A covid-19 no Brasil e no mundo: Resumo da semana (2 a 9 de abril)

Equipe Medscape Professional Network

9 de abril de 2021

Nota da editora: Veja as últimas notícias e orientações sobre a covid-19 em nosso Centro de Informações sobre o novo coronavírus SARS-CoV-2 .
 

Difícil descrever a situação da pandemia no Brasil, que rouba mais vidas a cada dia, enquanto países que conseguiram conter a disseminação do vírus planejam a retomada gradual do cotidiano. Na quinta-feira (8), foram 4.190 óbitos por covid-19. Na terça-feira (6), foram registradas 4.211 mortes. O total de casos diagnosticados desde o início da pandemia é de 13.286.324. O número de mortos atingiu a marca de 345.287, de acordo com levantamento feito por consórcio de veículos de imprensa a partir de dados coletados das secretarias estaduais de saúde. A média móvel é de 2.818 mortos por dia em sete dias, 17% a mais do que no período anterior. O consórcio é formado por EstadãoG1O GloboExtraFolha e UOL.

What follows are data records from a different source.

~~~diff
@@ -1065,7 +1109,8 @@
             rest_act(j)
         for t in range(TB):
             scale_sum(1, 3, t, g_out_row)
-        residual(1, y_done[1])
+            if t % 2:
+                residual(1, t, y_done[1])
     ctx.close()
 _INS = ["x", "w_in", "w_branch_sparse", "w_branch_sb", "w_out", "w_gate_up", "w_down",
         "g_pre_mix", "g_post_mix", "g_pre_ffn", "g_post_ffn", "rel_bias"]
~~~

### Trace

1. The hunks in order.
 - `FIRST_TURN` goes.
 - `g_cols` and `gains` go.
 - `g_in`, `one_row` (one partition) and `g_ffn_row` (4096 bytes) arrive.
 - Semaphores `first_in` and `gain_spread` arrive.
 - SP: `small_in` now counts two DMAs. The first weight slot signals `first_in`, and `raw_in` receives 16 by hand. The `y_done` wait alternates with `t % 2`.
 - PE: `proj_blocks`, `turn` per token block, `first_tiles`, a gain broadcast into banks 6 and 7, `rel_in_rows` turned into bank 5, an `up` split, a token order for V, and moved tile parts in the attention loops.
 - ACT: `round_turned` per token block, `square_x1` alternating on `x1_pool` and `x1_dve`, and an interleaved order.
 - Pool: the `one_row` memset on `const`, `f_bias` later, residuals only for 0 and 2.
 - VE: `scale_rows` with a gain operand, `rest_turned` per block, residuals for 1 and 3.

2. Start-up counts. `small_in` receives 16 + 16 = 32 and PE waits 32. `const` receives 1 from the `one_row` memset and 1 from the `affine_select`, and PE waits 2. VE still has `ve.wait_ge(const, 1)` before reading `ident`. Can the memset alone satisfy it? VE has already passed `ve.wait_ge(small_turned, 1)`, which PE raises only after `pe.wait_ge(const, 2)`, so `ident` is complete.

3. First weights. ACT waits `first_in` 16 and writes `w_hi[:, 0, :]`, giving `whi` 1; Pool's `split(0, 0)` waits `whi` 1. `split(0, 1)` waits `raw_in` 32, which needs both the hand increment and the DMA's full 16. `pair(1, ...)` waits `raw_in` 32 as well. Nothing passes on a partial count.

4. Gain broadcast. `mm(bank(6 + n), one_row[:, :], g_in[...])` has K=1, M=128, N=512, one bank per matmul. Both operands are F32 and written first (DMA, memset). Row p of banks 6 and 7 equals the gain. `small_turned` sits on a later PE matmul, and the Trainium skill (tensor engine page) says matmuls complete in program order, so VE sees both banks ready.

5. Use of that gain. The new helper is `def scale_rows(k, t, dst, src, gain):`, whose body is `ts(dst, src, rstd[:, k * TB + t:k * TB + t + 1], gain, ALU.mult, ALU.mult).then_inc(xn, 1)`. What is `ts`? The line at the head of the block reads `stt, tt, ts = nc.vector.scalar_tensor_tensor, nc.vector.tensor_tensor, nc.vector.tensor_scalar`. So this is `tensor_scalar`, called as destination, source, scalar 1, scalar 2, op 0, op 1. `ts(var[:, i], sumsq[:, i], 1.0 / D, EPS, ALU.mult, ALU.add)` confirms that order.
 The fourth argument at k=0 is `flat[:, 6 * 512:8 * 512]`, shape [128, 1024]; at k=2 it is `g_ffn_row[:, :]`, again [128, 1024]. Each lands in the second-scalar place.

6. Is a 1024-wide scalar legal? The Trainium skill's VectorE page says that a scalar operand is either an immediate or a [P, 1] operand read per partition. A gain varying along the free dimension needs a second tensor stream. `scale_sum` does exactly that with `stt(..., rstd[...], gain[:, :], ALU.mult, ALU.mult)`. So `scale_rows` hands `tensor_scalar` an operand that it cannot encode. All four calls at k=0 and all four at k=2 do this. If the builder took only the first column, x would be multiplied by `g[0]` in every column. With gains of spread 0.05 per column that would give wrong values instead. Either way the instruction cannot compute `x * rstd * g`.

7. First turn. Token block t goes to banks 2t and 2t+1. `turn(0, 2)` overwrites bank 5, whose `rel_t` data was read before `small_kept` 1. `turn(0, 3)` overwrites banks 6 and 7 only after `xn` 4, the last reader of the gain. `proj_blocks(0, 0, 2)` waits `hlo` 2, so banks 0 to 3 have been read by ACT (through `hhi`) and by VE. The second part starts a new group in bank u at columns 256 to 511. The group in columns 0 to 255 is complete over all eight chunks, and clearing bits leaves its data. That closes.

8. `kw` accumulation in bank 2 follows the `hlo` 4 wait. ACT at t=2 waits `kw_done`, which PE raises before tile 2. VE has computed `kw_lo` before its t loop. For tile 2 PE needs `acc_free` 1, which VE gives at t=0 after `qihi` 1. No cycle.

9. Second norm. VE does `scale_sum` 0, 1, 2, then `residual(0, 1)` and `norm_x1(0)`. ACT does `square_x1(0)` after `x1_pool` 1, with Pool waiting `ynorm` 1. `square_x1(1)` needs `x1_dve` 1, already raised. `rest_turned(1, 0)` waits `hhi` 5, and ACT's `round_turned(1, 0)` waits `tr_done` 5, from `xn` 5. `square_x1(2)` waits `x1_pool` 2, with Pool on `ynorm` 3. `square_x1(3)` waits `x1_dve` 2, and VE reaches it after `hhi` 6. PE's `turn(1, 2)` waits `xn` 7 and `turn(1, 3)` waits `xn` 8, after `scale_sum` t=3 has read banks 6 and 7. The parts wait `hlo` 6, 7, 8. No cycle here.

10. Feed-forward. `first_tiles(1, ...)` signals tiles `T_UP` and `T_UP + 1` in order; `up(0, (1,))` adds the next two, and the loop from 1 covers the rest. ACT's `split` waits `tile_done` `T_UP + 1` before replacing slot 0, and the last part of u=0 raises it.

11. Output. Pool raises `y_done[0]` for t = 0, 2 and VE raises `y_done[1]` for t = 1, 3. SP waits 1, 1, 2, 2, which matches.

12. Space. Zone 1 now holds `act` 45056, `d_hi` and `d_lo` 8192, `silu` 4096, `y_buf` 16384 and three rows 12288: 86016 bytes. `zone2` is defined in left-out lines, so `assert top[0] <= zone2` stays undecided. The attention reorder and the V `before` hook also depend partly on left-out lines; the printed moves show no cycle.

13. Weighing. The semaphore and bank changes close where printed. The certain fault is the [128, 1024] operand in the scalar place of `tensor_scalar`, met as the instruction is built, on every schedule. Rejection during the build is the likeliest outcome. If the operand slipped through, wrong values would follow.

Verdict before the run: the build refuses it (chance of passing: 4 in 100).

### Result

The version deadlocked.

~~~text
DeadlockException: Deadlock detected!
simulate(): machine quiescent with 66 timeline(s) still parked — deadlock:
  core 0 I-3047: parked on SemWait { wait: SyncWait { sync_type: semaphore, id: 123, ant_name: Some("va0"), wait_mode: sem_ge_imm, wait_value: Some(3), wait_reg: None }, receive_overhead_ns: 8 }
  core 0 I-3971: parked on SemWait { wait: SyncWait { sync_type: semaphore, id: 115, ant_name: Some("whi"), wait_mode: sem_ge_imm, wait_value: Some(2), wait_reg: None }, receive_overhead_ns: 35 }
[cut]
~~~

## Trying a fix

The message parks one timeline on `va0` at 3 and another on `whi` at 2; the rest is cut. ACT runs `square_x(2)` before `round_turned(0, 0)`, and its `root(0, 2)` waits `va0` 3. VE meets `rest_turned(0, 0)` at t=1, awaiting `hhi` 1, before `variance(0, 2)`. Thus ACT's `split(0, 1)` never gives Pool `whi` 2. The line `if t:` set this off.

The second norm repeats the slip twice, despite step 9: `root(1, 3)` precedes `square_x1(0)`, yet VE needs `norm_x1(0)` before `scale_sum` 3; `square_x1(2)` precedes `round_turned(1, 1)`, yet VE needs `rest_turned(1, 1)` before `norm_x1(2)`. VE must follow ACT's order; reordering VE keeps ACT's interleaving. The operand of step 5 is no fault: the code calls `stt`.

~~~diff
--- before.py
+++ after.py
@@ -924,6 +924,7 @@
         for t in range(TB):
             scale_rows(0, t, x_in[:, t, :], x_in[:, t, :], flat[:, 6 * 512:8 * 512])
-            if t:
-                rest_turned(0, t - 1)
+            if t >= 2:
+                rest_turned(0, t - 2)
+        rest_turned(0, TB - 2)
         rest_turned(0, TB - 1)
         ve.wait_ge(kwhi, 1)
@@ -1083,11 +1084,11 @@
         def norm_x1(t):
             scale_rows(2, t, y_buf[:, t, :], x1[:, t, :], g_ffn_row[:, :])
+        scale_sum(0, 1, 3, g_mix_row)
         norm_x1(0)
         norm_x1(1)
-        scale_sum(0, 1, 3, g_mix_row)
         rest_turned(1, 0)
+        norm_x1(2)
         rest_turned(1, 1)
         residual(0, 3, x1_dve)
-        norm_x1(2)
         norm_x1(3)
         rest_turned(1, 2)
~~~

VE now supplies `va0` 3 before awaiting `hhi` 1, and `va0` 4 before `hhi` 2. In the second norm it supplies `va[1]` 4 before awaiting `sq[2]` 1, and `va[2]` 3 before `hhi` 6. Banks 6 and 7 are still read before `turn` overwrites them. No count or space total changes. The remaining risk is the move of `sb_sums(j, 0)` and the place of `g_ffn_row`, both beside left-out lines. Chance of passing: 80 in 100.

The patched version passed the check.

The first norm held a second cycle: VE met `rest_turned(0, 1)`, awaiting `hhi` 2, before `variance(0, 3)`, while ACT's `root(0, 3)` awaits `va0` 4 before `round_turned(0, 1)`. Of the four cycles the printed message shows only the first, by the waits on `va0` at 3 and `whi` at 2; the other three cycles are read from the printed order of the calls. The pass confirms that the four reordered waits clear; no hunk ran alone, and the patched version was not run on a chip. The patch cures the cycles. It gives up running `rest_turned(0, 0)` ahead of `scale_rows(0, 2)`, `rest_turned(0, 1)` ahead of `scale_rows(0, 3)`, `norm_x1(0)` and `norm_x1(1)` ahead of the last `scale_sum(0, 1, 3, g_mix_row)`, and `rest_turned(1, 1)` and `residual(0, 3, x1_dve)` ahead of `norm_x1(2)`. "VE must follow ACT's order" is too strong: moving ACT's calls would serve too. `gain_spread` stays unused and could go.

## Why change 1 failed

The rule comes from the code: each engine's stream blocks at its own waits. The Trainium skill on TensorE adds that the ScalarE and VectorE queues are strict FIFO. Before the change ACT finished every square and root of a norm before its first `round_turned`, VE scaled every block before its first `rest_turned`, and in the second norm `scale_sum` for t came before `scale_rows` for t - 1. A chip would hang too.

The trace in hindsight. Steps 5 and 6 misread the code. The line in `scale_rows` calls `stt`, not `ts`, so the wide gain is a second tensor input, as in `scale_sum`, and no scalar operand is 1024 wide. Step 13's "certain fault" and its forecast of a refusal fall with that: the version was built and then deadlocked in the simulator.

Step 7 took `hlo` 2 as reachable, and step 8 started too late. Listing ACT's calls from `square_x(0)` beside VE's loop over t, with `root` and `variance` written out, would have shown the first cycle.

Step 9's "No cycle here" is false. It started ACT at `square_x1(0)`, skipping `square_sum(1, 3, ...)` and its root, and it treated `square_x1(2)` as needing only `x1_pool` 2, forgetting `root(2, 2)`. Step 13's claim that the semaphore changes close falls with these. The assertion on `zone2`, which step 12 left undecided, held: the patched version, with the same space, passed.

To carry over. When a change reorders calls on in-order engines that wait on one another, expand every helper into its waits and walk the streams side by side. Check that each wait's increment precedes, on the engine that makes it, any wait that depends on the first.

Faltam insumos para o tratamento dos doentes com covid-19. A situação dos estoques de oxigênio e anestésicos é muito crítica. No estado de São Paulo, cerca de 40% das unidades de saúde da rede pública estão sem os medicamentos para entubação (o kit-entubação). Como mostrou reportagem do jornal Folha de S. Paulo, sete em cada dez hospitais de excelência da rede privada informaram que seus estoques de oxigênio e anestésicos podem acabar nos próximos dias, e que há problemas de abastecimento, de acordo com levantamento da Associação Nacional de Hospitais Privados (Anaph). A pesquisa foi feita com 88 instituições do país na terça (6).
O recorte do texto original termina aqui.